**YOUR TASK**: Copy out, from the data, each line containing the string "slower".

(Data items)
**********
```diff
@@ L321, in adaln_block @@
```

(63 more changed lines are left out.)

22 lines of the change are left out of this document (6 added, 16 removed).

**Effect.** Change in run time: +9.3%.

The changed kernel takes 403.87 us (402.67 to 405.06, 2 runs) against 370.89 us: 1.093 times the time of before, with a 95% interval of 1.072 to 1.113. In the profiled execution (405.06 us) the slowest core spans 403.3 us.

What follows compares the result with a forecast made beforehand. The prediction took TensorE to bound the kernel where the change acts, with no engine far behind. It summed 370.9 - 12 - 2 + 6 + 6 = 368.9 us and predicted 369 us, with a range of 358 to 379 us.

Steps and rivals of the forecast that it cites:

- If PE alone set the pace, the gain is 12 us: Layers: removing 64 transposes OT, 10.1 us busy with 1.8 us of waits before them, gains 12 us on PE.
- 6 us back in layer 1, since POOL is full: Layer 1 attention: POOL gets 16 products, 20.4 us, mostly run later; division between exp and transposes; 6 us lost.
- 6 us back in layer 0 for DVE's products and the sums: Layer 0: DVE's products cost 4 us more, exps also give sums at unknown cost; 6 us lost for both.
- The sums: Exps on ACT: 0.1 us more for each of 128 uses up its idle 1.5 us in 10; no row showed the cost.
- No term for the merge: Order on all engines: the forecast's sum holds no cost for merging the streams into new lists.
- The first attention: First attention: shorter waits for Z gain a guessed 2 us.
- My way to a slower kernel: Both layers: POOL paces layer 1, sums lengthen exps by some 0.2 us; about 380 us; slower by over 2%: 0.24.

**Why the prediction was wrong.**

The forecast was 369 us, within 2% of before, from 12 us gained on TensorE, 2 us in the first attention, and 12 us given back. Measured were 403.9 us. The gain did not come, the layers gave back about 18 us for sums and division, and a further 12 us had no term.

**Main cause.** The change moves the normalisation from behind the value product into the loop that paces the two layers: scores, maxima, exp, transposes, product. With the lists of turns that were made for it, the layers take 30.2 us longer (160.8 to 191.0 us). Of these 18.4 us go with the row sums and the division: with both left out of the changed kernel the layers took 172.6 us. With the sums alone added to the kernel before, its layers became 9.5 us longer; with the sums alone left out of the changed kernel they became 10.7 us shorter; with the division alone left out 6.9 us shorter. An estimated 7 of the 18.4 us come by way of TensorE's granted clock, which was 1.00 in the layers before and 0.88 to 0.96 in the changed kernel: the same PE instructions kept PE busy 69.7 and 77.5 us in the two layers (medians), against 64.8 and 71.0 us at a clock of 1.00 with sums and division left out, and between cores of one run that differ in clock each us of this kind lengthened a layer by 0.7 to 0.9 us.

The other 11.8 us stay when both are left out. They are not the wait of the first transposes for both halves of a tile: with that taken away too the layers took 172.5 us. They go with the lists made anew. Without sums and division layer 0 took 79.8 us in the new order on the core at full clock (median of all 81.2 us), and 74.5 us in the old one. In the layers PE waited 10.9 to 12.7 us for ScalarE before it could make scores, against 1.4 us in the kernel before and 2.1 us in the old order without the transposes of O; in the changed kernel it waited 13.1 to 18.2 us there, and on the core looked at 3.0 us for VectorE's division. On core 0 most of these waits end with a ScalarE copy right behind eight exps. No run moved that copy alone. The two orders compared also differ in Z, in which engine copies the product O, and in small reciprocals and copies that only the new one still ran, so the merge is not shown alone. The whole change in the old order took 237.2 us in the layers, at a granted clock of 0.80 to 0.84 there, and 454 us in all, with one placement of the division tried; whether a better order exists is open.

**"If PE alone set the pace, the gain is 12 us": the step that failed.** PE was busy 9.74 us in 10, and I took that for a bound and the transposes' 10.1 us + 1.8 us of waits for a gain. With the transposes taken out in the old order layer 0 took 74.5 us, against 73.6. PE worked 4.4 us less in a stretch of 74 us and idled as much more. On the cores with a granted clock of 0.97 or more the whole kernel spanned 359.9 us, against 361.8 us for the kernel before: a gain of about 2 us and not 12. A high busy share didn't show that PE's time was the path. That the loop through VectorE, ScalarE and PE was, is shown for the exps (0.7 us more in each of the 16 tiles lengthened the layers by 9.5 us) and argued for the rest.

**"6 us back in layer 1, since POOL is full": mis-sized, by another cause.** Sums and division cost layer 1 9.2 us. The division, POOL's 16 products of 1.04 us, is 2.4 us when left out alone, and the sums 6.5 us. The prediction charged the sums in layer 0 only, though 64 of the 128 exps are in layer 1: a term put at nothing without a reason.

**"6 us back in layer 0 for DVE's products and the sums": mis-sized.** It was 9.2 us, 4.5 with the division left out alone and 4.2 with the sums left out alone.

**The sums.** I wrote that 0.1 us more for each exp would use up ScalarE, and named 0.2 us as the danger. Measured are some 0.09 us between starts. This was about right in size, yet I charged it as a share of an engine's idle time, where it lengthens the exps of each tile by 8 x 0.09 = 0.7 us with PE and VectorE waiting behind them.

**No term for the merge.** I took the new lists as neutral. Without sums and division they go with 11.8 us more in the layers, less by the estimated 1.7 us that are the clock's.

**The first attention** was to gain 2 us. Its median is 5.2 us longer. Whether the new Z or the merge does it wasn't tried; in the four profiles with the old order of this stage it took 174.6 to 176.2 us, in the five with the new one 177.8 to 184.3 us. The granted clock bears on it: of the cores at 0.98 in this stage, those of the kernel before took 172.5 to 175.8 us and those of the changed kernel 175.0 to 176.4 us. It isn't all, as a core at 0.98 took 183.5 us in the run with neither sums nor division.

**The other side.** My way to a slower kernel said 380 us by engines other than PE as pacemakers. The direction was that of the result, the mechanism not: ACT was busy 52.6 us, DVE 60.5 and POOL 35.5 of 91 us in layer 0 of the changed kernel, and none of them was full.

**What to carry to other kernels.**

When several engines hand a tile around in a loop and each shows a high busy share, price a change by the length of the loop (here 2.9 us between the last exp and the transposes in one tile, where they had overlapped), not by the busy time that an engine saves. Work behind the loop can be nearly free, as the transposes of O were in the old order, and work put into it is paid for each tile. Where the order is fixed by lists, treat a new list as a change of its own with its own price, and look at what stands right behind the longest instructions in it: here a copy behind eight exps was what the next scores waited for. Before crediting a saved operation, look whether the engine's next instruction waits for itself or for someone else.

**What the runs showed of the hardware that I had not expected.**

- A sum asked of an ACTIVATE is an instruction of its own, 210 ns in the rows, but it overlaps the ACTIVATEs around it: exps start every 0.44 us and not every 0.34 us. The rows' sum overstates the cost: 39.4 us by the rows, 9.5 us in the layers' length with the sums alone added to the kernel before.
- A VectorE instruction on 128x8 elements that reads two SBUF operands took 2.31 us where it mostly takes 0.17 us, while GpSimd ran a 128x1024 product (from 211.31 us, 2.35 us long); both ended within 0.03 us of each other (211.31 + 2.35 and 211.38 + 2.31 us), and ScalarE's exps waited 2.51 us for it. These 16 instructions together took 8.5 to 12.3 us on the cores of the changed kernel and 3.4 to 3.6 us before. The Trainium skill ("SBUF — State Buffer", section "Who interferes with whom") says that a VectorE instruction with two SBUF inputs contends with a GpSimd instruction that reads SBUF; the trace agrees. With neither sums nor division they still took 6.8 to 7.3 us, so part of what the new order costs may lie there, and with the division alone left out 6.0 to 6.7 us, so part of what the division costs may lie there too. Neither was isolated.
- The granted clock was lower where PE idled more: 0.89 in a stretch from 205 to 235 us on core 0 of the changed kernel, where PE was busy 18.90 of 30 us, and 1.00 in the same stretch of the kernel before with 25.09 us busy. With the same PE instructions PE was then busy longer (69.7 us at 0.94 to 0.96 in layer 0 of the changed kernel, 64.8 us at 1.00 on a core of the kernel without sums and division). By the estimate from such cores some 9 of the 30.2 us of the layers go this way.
**********
**SOLUTION BELOW**:
- My way to a slower kernel: Both layers: POOL paces layer 1, sums lengthen exps by some 0.2 us; about 380 us; slower by over 2%: 0.24.
**The other side.** My way to a slower kernel said 380 us by engines other than PE as pacemakers. The direction was that of the result, the mechanism not: ACT was busy 52.6 us, DVE 60.5 and POOL 35.5 of 91 us in layer 0 of the changed kernel, and none of them was full.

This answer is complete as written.